A new manifesto for systems engineering design praxis

  1. We embrace open ended childlike curiosity, the raising of new questions and looking at old problems through different angles without fear of derision.
  2. We embrace both success and failure because of the valuable knowledge gained from them.
  3. We embrace the widespread sharing of knowledge gained from experiences along the way.
  4. We embrace the challenge to materialise the digital humanities stewards vision.
  5. We embrace human creativity, collaboration and problem solving in the form of “makers”.
  6. We embrace socially responsible systems and socially useful products.
  7. We embrace acknowledge and anticipate post solution “bricolage” (virtuoso tinkering) as a natural occurrence striving to harness benefits while minimising entropy.
  8. We embrace the dedication of craftsmanship in sculping viable solutions.
  9. We embrace support and encourage the unique and colourful people we work with.
  10. We embrace and invite in all those who feel marginalised.
  11. We embrace opportunities to guide eager minds in the ways of HCS.
  12. We embrace the diligent safeguarding of artefacts and embedded wisdom in our care during development.
  13. We embrace safeguarding all stakeholders against negative risk(privacy violations or any injustice) during any endeavours that are informed by the system.
  14. We embrace a repeatable process over a methodology.

The ENRICHER method which followed is is underpinned by these set of values

The ENRICHER method for human machine symbiotics & smart data: A socially responsible approach to the intelligent augmentation of knowledge work.

  1. Ethos Centric: ethos of development continuously revisited and reviewed.

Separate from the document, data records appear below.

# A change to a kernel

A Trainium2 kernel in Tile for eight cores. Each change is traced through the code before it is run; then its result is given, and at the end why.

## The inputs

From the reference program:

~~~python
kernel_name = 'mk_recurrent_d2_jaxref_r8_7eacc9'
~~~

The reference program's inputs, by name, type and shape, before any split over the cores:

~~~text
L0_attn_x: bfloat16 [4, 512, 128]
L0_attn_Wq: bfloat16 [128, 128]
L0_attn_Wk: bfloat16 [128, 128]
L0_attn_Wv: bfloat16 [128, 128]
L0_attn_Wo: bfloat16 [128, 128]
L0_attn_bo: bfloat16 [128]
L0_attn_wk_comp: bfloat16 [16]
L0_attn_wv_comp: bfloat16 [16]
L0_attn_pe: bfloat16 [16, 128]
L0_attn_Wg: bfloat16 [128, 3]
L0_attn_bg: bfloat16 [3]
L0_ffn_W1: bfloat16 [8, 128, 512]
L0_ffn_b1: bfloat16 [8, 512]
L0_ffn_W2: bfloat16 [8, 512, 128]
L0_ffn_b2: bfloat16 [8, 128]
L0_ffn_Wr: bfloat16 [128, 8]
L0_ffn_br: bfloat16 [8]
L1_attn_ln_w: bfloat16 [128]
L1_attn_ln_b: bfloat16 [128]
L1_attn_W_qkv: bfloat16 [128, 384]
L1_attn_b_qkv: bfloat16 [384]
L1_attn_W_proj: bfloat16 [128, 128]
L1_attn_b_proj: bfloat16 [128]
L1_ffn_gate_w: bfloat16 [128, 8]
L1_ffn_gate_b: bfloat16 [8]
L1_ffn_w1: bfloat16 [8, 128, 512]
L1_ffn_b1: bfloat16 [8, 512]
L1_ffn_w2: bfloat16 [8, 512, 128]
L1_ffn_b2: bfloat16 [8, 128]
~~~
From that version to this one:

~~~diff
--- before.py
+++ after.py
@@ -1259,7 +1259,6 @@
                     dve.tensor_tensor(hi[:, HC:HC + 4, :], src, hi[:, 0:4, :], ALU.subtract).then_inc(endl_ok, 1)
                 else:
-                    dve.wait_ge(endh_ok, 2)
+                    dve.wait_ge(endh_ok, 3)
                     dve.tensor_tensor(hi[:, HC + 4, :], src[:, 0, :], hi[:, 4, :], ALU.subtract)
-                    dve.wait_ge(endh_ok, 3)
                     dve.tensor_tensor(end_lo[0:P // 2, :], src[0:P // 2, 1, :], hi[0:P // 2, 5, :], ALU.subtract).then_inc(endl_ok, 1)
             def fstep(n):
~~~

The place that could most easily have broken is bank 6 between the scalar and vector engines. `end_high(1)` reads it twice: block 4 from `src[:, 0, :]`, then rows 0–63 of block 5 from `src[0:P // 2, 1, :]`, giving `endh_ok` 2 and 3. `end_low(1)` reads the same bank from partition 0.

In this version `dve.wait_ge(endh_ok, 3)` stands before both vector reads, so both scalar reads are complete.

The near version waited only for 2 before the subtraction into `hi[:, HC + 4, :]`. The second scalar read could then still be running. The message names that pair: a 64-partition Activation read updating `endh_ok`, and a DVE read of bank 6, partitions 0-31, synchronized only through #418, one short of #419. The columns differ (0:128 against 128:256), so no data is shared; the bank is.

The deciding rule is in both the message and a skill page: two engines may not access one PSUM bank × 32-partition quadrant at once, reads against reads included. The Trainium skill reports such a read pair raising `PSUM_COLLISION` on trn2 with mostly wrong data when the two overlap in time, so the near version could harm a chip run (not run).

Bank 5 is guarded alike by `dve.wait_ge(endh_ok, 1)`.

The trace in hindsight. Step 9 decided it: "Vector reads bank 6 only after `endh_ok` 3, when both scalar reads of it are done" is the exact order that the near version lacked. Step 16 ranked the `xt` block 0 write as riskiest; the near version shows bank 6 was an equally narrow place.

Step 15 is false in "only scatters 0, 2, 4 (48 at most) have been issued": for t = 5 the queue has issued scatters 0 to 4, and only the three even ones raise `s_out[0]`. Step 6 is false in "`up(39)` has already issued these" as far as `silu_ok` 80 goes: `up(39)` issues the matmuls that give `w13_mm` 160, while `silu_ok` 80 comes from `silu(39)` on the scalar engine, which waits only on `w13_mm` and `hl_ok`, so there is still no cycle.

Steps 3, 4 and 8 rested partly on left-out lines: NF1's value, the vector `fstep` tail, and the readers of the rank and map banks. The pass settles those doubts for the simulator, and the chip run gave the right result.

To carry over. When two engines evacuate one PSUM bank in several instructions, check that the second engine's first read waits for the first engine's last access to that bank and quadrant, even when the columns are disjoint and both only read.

Important to articulate and rearticulate core values of development.
  2. eNgagement as an Outcome: Shift from “why are we doing this” questions to “how are we engaging together on this” question.
  3. Reuse Machine Knowledge: Reuse and extending existing knowledge models rather than predefining total schema where possible before implementing.
  4. Insights from Context: Derive technology to fit the context—of-tacit-knowledge-use. Means acquiring an understanding of knowledge-in-action to drive software creation and technology development.
  5. Co-evolution: co-evolve the methodology and the technology with all participants. Also, co-evolve and reshape work-technology symbiotic relationship.
  6. Hospitality: Technology “guest” invited into the work context, otherwise not deployed.
  7. Expressiveness: Semantics emphasise expressiveness of the machine model rather than processing efficiency and technical capability (which come later).
  8. Reverse Engineer and Extend Semantic Model: Constantly reverse engineer from data and metadata resources and standards as a way of building the knowledge model, extending the model and integrating the resources semantically.